The article, “Canada’s “Genocide” which published in 1999, claims no Canadian body has ever officially taken responsibility, or apologized, for the policies (Michael 445).
However, on June 11, 2008 – Prime Minister Harper offered Canada’s aboriginal peoples an official apology for the government’s involvement in the Indian residential school system and its ongoing policy of forced assimilation. Also, the University of Manitoba apologizes for the century-long assimilation policy – which means stealing a generation. We apologize to our students who are the children, the grandchildren and great-grandchildren of Indian residential school survivors. We apologize to our Indigenous faculty, who has also been directly or indirectly harmed by the Indian residential school system (Kathryn).
However, for those survivors, they said “We can receive it [the apology], but it’s up to us as individuals to decide if we accept it. There is still healing to go on, and that may take generations to happen. This goes a long way in helping some of us.” (Kathryn).
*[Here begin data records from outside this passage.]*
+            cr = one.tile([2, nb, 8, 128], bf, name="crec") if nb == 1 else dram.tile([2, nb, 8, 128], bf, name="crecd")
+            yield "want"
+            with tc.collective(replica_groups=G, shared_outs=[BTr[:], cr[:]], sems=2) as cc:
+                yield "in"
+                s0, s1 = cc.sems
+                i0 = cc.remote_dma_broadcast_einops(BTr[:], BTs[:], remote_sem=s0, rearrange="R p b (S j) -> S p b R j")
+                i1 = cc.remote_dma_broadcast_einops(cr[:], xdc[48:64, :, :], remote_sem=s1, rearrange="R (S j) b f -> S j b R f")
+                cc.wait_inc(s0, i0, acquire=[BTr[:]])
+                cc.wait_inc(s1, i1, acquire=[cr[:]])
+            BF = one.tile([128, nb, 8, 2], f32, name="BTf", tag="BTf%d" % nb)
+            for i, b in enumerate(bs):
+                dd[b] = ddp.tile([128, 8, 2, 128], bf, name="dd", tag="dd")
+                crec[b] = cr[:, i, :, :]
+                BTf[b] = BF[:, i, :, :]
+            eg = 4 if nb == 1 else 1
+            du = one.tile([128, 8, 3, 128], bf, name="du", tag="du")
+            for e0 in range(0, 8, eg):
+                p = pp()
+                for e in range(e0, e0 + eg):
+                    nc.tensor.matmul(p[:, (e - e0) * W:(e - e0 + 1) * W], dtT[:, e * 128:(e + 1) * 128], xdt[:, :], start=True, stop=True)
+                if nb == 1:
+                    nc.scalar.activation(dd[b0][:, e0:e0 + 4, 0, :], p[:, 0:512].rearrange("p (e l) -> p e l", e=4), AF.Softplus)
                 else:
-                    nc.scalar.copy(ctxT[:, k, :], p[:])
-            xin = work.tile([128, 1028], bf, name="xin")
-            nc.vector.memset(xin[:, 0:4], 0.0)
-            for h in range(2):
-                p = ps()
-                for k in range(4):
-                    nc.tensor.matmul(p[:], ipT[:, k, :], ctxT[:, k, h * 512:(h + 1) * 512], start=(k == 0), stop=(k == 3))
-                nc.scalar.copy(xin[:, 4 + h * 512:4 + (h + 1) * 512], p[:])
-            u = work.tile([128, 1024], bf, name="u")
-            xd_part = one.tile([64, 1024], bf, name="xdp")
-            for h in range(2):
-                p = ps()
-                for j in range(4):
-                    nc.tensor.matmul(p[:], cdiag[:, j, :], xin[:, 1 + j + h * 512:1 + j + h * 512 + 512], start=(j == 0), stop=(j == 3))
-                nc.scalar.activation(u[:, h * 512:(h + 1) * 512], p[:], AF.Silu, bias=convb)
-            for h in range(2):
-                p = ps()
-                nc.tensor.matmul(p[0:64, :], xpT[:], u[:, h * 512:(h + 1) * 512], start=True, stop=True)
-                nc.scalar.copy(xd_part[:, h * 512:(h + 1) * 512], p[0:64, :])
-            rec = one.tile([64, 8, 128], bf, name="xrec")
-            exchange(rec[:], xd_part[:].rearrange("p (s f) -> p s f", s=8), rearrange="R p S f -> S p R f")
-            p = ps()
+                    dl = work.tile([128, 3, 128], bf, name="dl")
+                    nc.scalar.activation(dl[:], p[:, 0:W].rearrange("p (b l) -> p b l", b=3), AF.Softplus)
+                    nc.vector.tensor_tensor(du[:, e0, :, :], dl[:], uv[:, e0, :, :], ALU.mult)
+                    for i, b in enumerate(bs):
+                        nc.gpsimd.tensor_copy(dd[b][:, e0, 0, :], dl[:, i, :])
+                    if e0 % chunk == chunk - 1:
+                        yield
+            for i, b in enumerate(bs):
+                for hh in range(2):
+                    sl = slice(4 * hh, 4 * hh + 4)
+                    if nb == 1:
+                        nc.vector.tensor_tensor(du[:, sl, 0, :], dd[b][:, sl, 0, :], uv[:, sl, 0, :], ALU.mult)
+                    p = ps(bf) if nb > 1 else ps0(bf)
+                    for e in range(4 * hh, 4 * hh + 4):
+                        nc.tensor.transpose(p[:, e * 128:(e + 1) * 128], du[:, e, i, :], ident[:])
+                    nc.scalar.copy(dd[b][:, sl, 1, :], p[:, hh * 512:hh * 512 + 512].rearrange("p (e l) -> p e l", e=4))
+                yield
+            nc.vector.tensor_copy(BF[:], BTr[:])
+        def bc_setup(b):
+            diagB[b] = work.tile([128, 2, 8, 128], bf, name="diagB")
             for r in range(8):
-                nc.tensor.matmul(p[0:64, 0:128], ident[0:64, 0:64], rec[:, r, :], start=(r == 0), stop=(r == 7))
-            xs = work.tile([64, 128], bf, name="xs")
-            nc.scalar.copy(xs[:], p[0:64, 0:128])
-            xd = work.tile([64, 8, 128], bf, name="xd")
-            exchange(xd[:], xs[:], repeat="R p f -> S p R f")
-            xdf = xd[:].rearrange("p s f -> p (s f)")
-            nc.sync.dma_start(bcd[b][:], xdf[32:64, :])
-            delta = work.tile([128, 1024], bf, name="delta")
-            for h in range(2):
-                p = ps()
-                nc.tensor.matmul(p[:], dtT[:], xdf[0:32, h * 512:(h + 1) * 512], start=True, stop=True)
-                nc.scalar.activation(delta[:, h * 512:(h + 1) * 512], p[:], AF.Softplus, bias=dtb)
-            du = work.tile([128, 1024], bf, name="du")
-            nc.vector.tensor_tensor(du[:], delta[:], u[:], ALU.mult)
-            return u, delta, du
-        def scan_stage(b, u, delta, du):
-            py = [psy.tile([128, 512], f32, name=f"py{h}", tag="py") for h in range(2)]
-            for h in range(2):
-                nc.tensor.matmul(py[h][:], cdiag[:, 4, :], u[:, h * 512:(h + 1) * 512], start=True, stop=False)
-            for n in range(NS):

John S. Milloy pointed out the long-term impacts for those natives. It is clear that the schools have been, arguably, the most damaging of the many elements of Canada’s colonization of this land’s original peoples and, as their consequences still affect the lives of Aboriginal people today, they remain so (Erin).
I believe official apologies made by governments and churches, reliefs some people’s pain in a short way. However, I believe there is still a long way to go. The experiences taken in past years of natives can hardly be forgotten, since it already caused huge impact towards their lives. The only thing we can do, is to study how things have already been done, we can avoid it happen again. That’s the only thing matters.